_Data shown_
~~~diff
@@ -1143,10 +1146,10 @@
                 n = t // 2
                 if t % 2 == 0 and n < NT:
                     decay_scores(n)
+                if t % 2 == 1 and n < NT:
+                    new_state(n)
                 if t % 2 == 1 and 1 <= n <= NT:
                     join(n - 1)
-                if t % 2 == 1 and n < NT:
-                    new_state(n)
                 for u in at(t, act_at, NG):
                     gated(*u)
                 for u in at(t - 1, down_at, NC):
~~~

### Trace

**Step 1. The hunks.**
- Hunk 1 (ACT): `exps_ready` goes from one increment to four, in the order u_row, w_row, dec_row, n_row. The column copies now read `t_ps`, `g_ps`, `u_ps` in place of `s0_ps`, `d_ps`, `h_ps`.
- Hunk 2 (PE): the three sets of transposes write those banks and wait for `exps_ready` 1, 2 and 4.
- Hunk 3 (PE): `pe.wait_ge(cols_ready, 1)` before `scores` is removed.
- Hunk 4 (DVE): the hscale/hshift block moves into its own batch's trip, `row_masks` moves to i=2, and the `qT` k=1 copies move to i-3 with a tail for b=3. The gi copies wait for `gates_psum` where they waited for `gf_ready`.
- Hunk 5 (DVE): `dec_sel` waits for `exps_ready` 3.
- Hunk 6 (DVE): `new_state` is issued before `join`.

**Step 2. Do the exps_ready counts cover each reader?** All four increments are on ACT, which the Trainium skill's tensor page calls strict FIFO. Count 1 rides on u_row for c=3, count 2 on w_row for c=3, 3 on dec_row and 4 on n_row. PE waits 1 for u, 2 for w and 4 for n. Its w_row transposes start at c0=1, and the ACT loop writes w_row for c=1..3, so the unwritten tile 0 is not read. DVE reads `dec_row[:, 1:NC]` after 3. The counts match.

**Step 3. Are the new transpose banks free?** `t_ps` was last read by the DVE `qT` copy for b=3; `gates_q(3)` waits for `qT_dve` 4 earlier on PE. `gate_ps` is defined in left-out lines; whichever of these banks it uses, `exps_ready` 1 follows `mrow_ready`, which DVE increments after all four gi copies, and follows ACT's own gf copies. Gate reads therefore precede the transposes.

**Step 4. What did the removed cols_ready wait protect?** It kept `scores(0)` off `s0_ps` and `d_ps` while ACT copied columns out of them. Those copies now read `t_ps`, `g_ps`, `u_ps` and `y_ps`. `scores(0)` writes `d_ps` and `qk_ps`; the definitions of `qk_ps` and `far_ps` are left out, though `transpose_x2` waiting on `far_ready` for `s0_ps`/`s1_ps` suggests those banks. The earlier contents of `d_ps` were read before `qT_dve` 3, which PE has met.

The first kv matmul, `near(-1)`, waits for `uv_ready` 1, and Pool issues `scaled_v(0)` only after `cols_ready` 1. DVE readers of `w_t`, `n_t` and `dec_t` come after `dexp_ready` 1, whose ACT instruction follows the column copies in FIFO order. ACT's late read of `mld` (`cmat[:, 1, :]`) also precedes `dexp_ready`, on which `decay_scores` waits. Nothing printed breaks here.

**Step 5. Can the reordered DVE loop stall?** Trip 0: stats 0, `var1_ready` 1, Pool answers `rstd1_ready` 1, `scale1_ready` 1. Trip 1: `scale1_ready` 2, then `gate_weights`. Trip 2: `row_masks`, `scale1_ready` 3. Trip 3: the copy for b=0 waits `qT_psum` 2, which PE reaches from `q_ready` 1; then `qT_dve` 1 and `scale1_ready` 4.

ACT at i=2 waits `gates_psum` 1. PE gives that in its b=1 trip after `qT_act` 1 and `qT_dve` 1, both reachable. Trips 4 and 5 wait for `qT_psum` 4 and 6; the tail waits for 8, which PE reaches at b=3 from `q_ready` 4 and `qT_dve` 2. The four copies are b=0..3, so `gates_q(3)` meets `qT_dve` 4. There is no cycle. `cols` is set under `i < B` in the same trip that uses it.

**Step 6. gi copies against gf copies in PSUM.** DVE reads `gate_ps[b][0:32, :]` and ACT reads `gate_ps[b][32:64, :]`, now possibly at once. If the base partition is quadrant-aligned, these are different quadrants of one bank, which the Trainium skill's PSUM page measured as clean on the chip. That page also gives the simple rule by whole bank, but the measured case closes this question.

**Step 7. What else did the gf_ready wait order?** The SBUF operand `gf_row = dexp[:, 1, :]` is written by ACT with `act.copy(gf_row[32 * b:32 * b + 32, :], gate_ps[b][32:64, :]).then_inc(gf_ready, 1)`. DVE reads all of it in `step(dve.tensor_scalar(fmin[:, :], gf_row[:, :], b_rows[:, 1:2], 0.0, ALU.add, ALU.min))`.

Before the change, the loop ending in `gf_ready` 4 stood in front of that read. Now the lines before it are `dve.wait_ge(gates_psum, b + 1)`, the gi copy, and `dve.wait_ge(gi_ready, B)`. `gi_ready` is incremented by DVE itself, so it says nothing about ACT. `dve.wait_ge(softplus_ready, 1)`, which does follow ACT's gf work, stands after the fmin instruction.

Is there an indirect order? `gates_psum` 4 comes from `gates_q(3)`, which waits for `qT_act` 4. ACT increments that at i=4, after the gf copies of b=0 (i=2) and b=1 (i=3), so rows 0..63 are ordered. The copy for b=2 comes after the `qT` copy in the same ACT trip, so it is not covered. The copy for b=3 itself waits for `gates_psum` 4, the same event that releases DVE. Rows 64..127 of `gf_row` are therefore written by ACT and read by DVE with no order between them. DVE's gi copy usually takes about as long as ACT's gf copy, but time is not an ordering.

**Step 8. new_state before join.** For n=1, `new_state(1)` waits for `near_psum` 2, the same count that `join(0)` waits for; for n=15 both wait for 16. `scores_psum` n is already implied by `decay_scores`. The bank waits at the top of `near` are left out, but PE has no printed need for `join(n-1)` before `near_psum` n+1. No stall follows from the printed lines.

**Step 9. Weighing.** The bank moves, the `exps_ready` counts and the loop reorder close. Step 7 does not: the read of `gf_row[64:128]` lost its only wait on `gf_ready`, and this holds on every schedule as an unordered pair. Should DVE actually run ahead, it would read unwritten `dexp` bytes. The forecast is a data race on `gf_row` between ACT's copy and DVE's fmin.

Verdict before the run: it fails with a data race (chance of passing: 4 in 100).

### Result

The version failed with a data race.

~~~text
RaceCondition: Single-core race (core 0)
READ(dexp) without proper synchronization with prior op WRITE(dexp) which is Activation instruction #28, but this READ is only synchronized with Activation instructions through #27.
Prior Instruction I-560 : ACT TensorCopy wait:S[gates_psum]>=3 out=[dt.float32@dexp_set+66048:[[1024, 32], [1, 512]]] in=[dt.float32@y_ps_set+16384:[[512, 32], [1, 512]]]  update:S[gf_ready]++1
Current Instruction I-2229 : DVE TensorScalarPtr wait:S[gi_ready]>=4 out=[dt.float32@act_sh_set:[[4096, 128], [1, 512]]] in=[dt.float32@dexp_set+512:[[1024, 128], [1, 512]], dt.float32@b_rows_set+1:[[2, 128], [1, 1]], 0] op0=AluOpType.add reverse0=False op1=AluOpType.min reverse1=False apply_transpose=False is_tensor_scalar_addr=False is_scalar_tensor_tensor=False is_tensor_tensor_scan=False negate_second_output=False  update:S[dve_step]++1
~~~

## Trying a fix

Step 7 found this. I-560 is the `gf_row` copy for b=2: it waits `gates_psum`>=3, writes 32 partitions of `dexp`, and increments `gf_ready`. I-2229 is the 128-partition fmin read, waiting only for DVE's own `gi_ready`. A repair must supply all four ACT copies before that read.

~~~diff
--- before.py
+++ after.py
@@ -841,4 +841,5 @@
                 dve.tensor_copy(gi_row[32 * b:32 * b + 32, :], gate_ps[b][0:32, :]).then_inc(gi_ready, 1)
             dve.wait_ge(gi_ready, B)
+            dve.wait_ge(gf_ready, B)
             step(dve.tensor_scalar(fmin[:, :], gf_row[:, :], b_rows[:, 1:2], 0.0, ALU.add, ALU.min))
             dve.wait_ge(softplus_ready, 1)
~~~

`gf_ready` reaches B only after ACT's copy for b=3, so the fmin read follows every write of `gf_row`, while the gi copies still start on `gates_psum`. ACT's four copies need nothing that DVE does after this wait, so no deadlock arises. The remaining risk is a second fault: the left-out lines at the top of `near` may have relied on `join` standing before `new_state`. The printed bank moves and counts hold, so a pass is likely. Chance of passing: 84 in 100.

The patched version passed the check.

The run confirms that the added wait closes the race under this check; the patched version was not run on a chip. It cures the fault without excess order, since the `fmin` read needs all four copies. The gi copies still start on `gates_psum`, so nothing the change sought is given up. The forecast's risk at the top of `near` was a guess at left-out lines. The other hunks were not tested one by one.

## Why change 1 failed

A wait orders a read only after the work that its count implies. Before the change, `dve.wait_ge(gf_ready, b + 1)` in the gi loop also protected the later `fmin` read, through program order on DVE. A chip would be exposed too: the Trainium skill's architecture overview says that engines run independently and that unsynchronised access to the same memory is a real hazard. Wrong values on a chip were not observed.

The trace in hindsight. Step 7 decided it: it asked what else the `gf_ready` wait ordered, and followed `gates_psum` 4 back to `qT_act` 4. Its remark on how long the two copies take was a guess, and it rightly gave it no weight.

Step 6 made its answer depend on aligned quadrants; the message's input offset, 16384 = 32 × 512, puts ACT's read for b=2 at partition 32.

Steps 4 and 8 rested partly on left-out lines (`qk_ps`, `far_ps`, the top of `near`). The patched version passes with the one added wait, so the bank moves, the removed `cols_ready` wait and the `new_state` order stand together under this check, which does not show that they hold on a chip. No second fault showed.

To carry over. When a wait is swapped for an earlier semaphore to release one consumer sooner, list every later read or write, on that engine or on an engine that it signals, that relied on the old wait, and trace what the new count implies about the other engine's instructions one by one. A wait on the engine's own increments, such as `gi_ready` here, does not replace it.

_The task_
From the entries above, write out only the lines starting at the line that holds "Prior Instruction I-560" and ending at the line that holds "Current Instruction I-2229", keeping both and matching them exactly.

_Response_
Prior Instruction I-560 : ACT TensorCopy wait:S[gates_psum]>=3 out=[dt.float32@dexp_set+66048:[[1024, 32], [1, 512]]] in=[dt.float32@y_ps_set+16384:[[512, 32], [1, 512]]]  update:S[gf_ready]++1
Current Instruction I-2229 : DVE TensorScalarPtr wait:S[gi_ready]>=4 out=[dt.float32@act_sh_set:[[4096, 128], [1, 512]]] in=[dt.float32@dexp_set+512:[[1024, 128], [1, 512]], dt.float32@b_rows_set+1:[[2, 128], [1, 1]], 0] op0=AluOpType.add reverse0=False op1=AluOpType.min reverse1=False apply_transpose=False is_tensor_scalar_addr=False is_scalar_tensor_tensor=False is_tensor_tensor_scan=False negate_second_output=False  update:S[dve_step]++1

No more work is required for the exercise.